In Nicaragua the group visited several rural clinics, as well as a health clinic at La Chureca, a shantytown of more than 1,000 people, most of them children, who live in the city dump of Managua. Klapperich, who helped organize the Nicaragua trip, says the Nicaraguan medical technicians had a lot to say about what kind of equipment would be most helpful and what kind would soon end up in that dump.
“Those people really clued us in on the kind of thing we should be innovating,” says Klapperich. “They are the real innovators, because they have to be.”
Klapperich says that as her dean designs a curriculum for societal engineers, she has seen a student-driven push toward the same goals, particularly as they concern global health.
“Especially in the last two or three years,” she says, “I hear students saying things like, ‘I’d like to go global with this, I’d like to travel, I’d like to make things better for the world.’”
Two of the projects tested in theory in Nicaragua are based at the University’s Lab for Engineering Education & Development (LEED), which was founded last year by Zaman with funding from his 2010 Innovative Engineering Education Faculty Fellowship. Also a faculty member at the Center for Global Health & Development, Zaman has plenty of life-improving projects on his plate. He has teamed up with the United Nations Economic Commission for Africa to bring state-of-the-art biomedical engineering education to African nations. And with help from the Republic of Korea, he is heading Engineering Expertise to Improve Health Outcomes in Africa, an ambitious initiative that hopes to develop a medical device engineering design competition, start biomedical engineering departments at interested universities there, create a summer institute on biomedical engineering innovation for top-notch students taught by leading experts in the field, and offer ongoing short courses on medical device innovation and sustainability.
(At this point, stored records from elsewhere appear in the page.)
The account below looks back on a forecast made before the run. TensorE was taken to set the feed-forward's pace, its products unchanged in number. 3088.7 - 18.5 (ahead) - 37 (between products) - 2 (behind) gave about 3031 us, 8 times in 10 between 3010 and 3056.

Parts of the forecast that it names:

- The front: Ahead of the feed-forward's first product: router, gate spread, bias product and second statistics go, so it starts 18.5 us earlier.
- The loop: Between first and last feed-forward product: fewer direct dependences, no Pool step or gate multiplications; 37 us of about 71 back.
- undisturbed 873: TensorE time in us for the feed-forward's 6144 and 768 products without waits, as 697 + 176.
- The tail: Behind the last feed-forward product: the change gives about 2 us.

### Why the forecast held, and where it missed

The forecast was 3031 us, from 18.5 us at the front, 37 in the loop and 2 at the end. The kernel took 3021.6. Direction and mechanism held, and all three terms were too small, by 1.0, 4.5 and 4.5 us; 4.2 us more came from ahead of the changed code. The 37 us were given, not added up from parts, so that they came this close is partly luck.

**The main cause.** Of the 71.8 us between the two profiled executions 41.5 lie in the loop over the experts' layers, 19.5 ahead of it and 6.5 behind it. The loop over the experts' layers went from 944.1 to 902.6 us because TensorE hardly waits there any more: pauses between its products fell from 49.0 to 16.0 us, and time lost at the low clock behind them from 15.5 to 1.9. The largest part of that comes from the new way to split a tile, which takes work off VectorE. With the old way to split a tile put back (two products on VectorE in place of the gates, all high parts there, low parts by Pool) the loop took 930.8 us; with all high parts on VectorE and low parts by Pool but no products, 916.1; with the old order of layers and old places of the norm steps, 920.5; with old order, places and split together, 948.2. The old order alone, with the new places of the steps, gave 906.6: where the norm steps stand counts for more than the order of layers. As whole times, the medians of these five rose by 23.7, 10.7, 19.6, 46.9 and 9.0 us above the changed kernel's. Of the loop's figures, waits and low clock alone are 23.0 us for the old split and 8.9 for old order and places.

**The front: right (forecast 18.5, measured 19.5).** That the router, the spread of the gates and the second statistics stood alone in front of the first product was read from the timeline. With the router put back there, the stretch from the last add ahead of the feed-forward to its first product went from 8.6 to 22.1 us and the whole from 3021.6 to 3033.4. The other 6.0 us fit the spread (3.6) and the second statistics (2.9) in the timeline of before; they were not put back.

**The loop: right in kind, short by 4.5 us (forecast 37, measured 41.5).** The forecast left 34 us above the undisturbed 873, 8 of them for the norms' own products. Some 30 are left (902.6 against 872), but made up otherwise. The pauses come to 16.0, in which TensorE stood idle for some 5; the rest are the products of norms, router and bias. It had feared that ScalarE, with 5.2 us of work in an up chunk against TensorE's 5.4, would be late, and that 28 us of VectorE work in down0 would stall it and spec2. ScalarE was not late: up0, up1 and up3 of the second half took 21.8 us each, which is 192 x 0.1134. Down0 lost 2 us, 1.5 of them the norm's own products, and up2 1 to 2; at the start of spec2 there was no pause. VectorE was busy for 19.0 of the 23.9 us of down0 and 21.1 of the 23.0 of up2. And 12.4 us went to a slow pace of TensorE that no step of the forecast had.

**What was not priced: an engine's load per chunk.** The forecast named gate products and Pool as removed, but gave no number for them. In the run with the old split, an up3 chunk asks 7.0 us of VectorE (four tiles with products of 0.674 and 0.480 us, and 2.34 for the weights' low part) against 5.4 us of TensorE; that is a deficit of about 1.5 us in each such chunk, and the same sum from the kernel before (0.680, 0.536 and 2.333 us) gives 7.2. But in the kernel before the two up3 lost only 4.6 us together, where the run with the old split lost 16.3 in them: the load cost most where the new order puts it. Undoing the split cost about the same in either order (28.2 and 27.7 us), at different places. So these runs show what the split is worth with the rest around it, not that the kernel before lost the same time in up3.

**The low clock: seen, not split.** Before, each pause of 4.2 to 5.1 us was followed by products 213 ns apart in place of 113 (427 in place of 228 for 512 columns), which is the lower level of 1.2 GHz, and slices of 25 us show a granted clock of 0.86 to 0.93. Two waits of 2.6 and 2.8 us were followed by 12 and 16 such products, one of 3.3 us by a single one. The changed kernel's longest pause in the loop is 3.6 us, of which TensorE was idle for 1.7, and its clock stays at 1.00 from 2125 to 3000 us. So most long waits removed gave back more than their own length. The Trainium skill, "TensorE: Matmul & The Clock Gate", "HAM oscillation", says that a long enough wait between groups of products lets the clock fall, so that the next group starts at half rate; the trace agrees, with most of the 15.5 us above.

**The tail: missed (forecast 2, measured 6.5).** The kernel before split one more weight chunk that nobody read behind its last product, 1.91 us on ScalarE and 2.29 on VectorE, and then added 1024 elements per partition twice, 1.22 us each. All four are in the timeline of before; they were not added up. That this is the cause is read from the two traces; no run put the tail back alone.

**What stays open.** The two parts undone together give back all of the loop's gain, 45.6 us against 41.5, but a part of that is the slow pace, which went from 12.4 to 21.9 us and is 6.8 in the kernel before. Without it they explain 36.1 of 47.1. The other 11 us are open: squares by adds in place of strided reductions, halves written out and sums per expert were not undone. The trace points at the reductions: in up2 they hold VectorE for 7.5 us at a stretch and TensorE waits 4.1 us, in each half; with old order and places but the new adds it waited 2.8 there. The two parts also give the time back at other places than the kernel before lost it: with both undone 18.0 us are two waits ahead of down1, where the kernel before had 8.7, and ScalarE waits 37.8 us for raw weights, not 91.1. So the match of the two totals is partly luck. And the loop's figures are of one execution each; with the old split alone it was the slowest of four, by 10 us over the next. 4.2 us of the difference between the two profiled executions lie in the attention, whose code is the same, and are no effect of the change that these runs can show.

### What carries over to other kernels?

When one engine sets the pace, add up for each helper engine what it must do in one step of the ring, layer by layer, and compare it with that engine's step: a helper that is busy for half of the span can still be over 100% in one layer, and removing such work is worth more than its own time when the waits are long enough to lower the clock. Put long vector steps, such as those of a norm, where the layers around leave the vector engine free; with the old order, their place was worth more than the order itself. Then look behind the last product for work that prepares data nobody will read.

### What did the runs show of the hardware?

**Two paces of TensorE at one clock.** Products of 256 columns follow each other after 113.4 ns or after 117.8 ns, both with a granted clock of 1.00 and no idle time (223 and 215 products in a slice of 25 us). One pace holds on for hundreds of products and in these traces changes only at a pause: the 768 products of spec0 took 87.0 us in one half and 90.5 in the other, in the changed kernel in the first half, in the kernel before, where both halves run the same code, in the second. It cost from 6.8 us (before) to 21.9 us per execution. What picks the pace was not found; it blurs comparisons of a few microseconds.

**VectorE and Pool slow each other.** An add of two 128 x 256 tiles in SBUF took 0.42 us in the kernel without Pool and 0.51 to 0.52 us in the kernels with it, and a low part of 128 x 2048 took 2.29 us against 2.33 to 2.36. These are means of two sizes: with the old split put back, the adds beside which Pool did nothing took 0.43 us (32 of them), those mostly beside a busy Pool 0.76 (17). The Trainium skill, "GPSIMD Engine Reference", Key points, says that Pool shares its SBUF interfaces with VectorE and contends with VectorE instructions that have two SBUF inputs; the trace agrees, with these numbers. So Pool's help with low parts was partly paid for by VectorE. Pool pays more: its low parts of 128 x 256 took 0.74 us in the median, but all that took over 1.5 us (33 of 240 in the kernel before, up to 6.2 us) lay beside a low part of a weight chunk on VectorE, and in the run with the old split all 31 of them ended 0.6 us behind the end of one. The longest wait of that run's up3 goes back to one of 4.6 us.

Zaman and his partners recently began pilot programs in Zambia, Kenya, and South Africa.
“The idea is to create capacity for innovators,” says Zaman. “For people who are not just fixing equipment or addressing small-scale challenges, but who will come up with the next generation of drugs and technologies.”
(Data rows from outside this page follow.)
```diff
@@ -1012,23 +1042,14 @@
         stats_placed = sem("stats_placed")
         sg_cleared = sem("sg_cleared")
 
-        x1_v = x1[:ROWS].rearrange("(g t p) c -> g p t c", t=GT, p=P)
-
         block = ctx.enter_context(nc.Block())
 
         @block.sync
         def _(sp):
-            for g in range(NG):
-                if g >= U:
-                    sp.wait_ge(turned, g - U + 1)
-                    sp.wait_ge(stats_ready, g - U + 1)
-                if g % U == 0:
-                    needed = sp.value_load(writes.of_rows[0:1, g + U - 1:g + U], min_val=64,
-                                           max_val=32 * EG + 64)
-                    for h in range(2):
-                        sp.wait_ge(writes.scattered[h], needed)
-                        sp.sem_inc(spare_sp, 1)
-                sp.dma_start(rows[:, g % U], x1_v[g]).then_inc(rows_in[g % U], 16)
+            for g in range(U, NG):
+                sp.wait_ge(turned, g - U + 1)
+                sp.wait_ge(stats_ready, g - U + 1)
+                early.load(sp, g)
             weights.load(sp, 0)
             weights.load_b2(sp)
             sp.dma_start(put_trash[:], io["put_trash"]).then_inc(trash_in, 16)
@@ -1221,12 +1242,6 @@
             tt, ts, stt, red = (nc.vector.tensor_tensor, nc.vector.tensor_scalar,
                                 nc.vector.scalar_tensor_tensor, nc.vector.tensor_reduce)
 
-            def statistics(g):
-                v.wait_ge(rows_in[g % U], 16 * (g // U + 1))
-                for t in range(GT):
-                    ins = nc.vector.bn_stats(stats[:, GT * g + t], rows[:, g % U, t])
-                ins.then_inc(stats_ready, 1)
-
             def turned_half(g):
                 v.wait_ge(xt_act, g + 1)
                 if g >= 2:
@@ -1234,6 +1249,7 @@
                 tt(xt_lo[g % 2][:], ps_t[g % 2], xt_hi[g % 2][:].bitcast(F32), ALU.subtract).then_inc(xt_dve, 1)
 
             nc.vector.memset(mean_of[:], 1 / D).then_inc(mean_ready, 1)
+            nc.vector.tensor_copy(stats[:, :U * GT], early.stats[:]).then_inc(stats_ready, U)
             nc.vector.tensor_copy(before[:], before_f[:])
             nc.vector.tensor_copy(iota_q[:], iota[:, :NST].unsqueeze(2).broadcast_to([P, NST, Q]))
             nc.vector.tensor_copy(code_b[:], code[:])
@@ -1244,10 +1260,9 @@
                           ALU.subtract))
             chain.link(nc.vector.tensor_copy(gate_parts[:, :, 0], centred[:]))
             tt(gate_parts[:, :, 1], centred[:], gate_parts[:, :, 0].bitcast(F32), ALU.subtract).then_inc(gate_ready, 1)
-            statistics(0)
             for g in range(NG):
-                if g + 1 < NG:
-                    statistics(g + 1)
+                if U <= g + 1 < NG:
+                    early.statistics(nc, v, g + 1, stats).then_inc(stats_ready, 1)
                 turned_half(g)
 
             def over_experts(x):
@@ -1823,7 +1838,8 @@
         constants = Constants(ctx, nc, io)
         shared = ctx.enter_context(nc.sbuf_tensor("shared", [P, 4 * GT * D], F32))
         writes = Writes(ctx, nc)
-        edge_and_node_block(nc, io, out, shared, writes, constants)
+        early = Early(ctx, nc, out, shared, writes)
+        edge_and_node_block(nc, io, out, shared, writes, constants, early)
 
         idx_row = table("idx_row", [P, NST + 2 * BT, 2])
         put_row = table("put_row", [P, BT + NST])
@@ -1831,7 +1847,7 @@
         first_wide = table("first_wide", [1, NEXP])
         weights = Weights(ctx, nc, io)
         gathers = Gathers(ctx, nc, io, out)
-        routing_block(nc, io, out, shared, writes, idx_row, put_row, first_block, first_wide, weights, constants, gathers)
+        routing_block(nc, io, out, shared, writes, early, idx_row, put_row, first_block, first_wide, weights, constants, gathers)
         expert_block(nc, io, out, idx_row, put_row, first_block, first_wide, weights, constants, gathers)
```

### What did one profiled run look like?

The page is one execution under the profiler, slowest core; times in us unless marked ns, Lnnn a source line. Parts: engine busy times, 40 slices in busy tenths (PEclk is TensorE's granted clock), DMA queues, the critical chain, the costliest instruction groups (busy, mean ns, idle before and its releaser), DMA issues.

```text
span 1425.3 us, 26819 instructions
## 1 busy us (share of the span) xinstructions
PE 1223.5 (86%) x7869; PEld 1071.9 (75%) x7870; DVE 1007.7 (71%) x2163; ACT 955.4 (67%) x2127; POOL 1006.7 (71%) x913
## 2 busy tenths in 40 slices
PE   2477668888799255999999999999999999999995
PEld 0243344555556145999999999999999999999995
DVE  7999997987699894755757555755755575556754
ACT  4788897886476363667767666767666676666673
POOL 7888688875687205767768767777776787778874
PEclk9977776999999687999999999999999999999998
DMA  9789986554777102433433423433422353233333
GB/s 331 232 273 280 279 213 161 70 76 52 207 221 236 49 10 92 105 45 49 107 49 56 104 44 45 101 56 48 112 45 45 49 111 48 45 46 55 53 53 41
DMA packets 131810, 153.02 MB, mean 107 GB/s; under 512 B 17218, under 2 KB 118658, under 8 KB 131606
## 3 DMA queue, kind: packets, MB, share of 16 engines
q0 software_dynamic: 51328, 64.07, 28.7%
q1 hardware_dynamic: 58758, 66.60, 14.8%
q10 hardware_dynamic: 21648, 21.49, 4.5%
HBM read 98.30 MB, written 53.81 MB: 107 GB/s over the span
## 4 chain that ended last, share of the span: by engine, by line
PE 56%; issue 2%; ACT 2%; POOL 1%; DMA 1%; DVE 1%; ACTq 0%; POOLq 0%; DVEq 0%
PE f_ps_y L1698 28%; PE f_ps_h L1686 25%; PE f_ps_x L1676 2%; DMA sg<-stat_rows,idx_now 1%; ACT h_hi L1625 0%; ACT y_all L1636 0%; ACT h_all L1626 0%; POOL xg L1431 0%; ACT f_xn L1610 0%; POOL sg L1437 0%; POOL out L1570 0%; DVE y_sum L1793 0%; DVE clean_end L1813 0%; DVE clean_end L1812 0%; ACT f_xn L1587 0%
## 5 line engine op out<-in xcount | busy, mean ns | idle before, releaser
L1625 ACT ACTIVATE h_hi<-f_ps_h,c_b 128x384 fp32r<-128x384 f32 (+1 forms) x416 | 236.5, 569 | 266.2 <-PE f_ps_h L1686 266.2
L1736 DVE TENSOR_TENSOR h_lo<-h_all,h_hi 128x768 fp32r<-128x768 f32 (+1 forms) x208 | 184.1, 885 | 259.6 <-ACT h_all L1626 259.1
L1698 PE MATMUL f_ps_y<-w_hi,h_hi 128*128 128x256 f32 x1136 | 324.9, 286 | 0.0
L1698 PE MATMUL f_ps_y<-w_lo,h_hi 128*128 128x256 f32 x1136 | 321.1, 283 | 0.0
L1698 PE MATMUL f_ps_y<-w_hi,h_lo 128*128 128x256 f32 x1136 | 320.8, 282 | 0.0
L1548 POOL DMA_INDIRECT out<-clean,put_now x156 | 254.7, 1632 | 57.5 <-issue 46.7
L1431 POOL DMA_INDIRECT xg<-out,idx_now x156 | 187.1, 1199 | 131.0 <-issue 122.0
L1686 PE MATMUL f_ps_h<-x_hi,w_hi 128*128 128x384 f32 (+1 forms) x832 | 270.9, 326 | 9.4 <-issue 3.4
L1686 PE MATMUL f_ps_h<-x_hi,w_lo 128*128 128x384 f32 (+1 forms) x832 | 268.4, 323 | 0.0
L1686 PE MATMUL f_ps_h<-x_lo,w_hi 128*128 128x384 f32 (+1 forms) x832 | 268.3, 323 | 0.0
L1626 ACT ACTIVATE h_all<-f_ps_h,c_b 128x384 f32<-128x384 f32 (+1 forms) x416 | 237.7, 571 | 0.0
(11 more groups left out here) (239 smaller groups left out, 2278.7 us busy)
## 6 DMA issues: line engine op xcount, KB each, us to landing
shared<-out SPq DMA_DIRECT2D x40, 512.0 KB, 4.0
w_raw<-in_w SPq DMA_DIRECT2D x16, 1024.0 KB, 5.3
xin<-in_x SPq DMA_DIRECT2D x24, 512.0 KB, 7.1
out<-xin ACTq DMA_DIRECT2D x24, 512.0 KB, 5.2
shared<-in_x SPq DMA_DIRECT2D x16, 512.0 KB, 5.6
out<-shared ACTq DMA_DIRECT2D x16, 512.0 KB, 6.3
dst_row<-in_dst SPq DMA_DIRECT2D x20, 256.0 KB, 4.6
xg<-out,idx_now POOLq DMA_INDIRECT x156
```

Lutchen says he can imagine a day when the College of Engineering is widely known for efforts to produce societal engineers. “I would like to think that as time evolves, the rest of the nation will see the concept as a more focused way to articulate the potential of engineering education and what its mission could be,” he says. “Engineering must be about more than creating or refining technology. It’s a profession. It’s a way to make a living, but it’s not about money. It must be a vocation and an avocation. Societal engineers are perfectly positioned to make the kind of impact on our society that no other professionals can, and they have a passion to do so. They see their product not as an end in itself, but as a means to an end.”